> **ACTIVITY**:
Below is a block of entries; repeat exactly the lines starting at the line that contains "235.3 (51%) |" and ending at the line that contains "The kernel took 456.21", both included.
━━━━━ EXERCISE DATA
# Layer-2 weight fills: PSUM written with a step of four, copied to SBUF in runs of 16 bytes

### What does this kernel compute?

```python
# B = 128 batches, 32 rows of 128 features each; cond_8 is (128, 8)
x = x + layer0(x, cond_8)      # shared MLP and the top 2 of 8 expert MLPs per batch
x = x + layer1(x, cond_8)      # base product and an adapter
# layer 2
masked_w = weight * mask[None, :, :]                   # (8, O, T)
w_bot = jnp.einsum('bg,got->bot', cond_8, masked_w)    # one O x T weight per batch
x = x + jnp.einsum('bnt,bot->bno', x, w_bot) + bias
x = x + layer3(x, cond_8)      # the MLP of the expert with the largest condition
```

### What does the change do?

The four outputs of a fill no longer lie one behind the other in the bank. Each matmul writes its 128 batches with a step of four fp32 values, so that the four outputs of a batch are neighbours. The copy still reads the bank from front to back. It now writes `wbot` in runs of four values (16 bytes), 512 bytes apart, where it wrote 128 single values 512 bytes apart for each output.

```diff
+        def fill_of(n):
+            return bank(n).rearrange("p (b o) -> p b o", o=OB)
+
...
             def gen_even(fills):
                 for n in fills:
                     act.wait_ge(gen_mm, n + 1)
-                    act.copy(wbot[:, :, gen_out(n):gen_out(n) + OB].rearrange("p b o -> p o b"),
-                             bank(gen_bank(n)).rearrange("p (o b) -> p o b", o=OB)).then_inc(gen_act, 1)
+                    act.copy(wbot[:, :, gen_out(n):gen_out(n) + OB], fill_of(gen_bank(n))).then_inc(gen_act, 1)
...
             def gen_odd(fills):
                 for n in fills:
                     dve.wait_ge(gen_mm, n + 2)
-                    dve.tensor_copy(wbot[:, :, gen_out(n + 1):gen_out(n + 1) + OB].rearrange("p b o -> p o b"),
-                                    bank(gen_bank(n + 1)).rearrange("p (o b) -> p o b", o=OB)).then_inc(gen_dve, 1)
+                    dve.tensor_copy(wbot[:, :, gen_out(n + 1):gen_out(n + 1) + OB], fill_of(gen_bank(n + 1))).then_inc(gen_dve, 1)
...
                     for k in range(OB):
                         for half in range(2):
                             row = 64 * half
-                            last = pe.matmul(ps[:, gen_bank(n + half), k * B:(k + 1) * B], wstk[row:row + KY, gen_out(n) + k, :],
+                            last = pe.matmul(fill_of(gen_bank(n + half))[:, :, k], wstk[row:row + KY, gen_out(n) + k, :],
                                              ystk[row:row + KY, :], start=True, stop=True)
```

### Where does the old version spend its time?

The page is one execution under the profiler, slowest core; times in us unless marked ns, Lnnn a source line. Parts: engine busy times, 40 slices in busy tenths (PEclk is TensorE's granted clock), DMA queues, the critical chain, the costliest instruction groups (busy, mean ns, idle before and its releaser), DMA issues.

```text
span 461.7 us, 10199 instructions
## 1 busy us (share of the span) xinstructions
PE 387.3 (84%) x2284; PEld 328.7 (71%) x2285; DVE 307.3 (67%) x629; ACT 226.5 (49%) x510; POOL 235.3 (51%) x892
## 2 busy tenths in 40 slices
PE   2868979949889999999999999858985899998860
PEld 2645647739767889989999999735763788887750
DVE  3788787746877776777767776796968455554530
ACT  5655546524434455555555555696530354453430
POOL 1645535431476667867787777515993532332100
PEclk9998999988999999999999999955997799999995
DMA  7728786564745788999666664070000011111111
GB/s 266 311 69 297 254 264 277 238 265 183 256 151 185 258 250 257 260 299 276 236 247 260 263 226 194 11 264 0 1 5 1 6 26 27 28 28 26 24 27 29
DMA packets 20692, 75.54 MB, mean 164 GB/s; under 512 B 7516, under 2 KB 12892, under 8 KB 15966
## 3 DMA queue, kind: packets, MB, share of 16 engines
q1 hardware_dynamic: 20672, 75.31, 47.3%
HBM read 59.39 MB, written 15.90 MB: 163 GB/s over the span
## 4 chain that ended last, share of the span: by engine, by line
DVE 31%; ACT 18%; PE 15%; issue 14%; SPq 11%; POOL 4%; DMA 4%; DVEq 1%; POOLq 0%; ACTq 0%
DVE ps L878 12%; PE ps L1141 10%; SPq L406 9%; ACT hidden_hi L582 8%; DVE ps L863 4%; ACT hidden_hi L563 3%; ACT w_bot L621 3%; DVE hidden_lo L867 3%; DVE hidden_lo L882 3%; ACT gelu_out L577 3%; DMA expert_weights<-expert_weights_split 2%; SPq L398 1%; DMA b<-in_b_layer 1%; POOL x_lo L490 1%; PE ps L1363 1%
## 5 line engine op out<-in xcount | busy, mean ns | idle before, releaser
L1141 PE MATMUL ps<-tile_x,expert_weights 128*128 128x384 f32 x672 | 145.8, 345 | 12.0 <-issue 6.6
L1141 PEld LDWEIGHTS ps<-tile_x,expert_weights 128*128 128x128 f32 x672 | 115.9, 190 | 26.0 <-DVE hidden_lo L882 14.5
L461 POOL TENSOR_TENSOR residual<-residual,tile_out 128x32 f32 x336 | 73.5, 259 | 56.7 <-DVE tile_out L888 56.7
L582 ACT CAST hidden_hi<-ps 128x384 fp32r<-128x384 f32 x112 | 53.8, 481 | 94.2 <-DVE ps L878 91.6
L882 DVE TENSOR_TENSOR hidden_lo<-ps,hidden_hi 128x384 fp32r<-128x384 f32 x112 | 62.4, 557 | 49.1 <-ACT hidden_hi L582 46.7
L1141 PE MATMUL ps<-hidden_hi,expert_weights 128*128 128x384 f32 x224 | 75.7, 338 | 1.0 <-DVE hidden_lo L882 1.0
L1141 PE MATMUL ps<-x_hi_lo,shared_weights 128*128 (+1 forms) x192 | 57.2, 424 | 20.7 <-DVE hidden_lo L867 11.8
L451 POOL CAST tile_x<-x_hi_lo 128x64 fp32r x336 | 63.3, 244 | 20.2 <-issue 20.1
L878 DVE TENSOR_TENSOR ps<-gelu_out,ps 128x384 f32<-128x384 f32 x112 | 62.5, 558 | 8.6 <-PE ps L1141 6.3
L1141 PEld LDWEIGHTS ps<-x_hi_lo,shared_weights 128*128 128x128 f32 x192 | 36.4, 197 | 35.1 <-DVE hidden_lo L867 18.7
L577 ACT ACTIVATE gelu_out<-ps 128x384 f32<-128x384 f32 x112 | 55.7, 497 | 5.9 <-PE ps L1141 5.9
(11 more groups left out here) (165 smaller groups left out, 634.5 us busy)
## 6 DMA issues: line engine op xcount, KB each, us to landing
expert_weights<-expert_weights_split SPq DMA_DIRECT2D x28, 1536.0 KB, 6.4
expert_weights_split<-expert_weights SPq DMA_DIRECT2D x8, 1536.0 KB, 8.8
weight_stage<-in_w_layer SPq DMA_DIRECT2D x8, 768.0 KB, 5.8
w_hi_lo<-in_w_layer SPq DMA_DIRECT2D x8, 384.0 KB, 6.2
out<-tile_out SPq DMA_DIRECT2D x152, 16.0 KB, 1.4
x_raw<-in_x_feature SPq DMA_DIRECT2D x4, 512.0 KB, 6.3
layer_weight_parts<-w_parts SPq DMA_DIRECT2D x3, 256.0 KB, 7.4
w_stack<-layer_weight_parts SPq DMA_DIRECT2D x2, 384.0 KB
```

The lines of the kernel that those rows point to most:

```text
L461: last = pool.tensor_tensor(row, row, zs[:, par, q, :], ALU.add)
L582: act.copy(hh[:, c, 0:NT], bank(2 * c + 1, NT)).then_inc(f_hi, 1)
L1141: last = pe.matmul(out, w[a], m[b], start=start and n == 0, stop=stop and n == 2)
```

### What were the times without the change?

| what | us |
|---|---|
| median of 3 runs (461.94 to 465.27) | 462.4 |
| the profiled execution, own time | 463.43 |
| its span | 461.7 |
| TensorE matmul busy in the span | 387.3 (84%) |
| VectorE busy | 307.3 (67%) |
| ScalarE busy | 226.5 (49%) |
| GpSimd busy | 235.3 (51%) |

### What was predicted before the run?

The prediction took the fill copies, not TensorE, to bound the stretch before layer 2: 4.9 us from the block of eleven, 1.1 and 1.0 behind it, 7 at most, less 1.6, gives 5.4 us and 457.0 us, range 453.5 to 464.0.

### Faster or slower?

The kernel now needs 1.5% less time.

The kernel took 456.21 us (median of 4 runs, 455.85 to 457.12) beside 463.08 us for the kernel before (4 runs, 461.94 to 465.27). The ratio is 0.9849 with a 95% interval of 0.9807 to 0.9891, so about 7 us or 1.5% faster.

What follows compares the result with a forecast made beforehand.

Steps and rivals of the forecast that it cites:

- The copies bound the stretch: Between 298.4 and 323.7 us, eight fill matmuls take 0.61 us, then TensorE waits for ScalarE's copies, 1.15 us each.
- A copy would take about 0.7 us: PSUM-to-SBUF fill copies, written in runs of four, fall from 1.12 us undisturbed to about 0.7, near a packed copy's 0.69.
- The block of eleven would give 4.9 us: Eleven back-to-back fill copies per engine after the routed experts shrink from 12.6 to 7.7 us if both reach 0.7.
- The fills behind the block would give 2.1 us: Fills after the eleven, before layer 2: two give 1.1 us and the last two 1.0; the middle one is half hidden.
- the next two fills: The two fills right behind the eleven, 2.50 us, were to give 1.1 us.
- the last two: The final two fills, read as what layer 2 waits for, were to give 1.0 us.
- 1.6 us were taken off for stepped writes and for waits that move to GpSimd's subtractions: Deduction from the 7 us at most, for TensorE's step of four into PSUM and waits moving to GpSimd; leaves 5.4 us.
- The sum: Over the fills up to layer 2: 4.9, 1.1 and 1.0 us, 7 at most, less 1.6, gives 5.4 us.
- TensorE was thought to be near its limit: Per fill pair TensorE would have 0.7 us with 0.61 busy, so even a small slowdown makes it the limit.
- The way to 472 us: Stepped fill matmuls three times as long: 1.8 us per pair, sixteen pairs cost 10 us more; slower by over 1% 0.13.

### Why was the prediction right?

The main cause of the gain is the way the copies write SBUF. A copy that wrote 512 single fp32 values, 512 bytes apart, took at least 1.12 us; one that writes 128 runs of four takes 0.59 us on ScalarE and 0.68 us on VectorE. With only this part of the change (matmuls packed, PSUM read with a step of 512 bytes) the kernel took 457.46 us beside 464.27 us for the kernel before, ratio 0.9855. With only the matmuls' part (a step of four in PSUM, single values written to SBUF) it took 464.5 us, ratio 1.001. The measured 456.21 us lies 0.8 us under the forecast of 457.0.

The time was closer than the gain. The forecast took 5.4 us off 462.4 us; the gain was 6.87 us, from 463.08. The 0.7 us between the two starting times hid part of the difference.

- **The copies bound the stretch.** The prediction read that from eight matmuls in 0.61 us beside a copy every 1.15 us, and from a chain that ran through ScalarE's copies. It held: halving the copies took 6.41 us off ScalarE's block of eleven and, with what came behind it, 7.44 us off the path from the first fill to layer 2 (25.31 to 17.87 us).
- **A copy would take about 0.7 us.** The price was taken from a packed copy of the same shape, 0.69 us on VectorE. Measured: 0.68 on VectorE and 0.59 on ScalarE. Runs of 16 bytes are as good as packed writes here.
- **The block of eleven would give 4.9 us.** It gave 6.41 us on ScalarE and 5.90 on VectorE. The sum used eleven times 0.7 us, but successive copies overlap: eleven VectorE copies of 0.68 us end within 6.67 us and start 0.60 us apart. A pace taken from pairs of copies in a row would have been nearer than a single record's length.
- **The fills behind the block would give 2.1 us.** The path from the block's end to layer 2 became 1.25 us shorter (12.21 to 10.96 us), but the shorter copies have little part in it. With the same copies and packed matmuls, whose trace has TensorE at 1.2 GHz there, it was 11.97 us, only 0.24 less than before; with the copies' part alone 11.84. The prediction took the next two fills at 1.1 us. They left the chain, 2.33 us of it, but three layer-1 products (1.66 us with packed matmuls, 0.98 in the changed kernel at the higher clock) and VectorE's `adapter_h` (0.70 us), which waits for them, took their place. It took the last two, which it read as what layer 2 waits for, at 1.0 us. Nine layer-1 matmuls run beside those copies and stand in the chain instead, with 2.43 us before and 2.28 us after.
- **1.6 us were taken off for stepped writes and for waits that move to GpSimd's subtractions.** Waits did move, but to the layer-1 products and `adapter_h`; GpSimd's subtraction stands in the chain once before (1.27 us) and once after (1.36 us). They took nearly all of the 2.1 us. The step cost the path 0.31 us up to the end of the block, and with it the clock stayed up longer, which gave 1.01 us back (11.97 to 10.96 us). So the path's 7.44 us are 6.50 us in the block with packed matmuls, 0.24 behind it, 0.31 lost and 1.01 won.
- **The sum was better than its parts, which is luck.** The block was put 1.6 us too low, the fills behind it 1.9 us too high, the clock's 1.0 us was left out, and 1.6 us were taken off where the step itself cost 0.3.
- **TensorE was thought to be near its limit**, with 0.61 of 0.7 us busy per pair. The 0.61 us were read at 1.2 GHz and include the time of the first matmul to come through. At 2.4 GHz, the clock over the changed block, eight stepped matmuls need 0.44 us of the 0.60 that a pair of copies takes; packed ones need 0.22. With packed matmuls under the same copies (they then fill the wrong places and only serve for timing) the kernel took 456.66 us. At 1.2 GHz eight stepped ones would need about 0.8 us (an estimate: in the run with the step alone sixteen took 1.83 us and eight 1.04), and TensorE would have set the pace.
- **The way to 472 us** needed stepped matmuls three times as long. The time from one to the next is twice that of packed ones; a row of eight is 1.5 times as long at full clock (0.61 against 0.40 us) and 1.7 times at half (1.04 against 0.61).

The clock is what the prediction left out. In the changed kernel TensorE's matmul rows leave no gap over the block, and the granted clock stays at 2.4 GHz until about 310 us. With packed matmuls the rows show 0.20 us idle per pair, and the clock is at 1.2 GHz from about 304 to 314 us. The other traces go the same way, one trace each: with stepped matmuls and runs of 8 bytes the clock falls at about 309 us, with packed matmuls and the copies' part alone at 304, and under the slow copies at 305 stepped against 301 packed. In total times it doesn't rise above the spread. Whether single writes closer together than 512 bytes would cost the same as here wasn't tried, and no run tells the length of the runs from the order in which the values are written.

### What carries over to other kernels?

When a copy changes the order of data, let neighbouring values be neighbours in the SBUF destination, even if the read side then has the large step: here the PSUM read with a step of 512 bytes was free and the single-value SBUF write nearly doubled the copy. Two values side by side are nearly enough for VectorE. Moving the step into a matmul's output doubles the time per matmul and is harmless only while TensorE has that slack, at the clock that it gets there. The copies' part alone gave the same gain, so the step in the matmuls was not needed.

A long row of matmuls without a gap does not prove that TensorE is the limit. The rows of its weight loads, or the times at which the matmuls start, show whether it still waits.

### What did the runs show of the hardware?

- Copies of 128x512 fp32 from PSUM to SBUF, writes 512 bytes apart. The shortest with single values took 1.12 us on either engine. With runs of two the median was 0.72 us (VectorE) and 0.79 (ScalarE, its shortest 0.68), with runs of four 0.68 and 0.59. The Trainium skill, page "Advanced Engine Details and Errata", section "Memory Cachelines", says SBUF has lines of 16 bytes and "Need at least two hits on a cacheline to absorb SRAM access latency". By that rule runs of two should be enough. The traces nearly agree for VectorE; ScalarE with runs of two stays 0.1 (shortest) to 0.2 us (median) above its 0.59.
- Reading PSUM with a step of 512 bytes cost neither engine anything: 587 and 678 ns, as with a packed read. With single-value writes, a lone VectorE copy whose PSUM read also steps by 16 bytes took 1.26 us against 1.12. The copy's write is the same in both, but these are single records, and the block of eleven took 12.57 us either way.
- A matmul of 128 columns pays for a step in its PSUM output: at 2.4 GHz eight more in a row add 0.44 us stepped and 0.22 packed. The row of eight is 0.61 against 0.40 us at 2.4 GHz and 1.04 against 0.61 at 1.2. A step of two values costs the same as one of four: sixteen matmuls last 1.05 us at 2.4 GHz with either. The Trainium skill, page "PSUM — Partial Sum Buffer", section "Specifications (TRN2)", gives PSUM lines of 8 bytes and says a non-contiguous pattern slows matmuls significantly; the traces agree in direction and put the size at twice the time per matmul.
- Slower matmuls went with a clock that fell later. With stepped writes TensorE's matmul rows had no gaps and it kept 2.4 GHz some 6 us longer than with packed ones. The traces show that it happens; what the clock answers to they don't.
━━━━━━━━━━
> **ANSWER FOR THE TASK**:
| GpSimd busy | 235.3 (51%) |

### What was predicted before the run?

The prediction took the fill copies, not TensorE, to bound the stretch before layer 2: 4.9 us from the block of eleven, 1.1 and 1.0 behind it, 7 at most, less 1.6, gives 5.4 us and 457.0 us, range 453.5 to 464.0.

### Faster or slower?

The kernel now needs 1.5% less time.

The kernel took 456.21 us (median of 4 runs, 455.85 to 457.12) beside 463.08 us for the kernel before (4 runs, 461.94 to 465.27). The ratio is 0.9849 with a 95% interval of 0.9807 to 0.9891, so about 7 us or 1.5% faster.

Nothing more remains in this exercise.